In questa mirabile rassegna (che sembra prefigurare, in forma poetica, la Scuola d’Atene dipinta da Raffaello, nelle stanze vaticane, ben due secoli dopo), non potevano mancare, accanto al “maestro di color che sanno” (Aristotele), e ad altri grandi spiriti greci e latini, anche due celebri rappresentanti della cultura araba, quali Avicenna ed Averroé.

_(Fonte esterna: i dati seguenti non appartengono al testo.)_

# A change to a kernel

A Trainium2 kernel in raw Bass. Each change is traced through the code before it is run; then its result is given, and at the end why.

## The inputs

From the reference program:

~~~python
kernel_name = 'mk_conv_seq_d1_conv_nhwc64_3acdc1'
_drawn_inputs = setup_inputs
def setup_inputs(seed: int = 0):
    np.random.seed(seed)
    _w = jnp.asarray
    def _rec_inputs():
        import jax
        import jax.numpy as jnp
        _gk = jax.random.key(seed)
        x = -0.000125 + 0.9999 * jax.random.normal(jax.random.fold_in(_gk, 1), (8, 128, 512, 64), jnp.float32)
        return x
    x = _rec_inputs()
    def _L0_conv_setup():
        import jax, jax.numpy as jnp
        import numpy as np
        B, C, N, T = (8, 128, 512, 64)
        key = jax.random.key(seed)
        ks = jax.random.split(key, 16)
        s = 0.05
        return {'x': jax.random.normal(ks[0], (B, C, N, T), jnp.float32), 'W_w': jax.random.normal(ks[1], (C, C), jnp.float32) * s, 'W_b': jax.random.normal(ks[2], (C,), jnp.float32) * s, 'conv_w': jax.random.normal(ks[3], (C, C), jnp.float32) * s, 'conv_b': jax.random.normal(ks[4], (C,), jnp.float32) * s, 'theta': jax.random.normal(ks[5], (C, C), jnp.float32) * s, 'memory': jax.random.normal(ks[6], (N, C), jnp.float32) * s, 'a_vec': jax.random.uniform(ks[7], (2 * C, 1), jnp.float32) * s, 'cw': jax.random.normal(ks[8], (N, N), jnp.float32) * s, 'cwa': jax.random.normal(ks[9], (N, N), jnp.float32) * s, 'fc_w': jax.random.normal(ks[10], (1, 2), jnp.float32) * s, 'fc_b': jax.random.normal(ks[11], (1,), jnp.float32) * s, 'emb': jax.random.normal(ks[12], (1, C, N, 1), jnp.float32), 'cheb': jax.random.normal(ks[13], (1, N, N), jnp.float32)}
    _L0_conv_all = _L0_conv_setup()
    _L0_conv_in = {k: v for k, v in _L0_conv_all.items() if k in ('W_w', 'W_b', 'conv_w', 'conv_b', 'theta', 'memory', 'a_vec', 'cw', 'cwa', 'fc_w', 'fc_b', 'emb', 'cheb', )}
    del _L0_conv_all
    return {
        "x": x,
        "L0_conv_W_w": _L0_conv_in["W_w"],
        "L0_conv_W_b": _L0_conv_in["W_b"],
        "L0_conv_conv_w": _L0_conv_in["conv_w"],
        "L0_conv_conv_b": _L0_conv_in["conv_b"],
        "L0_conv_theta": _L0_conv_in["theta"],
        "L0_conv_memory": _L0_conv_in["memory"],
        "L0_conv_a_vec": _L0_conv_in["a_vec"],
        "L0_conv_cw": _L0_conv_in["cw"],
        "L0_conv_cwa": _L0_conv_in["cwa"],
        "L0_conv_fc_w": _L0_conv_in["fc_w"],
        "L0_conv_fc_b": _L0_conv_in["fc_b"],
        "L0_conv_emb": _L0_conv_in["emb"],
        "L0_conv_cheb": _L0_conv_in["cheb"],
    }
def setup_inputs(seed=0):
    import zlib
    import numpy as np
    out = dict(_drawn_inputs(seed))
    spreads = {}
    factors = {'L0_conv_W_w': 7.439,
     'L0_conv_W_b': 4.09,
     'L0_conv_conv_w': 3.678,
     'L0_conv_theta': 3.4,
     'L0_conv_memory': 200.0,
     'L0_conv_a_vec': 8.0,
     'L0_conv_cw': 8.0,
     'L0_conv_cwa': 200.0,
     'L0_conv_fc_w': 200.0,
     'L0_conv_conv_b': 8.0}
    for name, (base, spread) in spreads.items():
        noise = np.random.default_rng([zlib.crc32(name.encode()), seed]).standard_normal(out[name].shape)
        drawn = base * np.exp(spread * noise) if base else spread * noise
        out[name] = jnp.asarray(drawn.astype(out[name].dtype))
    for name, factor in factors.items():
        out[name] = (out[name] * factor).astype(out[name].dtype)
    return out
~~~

Per concludere il discorso sulle fonti della Commedia (questo grande e maestoso fiume alimentato da numerosi affluenti, ma a questi assolutamente non riducibile), e in particolare sui precedenti viaggi nei regni dell’oltretomba, mi preme citare, altre ai due classici esempi della discesa agli Inferi di Ulisse (Odissea, Libro XI) e di Enea (Eneide, Libro VI), quella narrata, nell’VIII sec. d. Cr., dal Venerabile Beda, monaco benedettino inglese (673 – 735), nella sua Historia ecclesiastica gentis Anglorum. In uno dei capitoli di quest’opera, un uomo della Northumbria di nome Drychtelm, dopo la morte apparente avvenuta al tramonto e il suo risveglio all’alba, narra alla moglie il viaggio (onirico) che, in un tempo indefinito e indefinibile (la logica dei sogni è svincolata tanto dallo spazio quanto dal tempo), egli ha compiuto nei tre regni oltre-mondani: Inferno, Purgatorio, Paradiso; un viaggio che ha un angelo come guida; un viaggio che si dispiega attraverso una perigliosa discesa in un burrone spaventoso (Inferno), in una valle del freddo e del fuoco (Purgatorio), in un magico luogo della musica e della luce (Paradiso). Non è necessario soffermarsi sui particolari di questo viaggio (Jorge Luis Borges, in uno dei suoi Saggi danteschi, dal titolo Dante e i visionari anglosassoni, ne parla diffusamente), basta solamente affermare che si tratta di una delle fonti, questa volta cristiana, che alimentano il grande fiume della Commedia.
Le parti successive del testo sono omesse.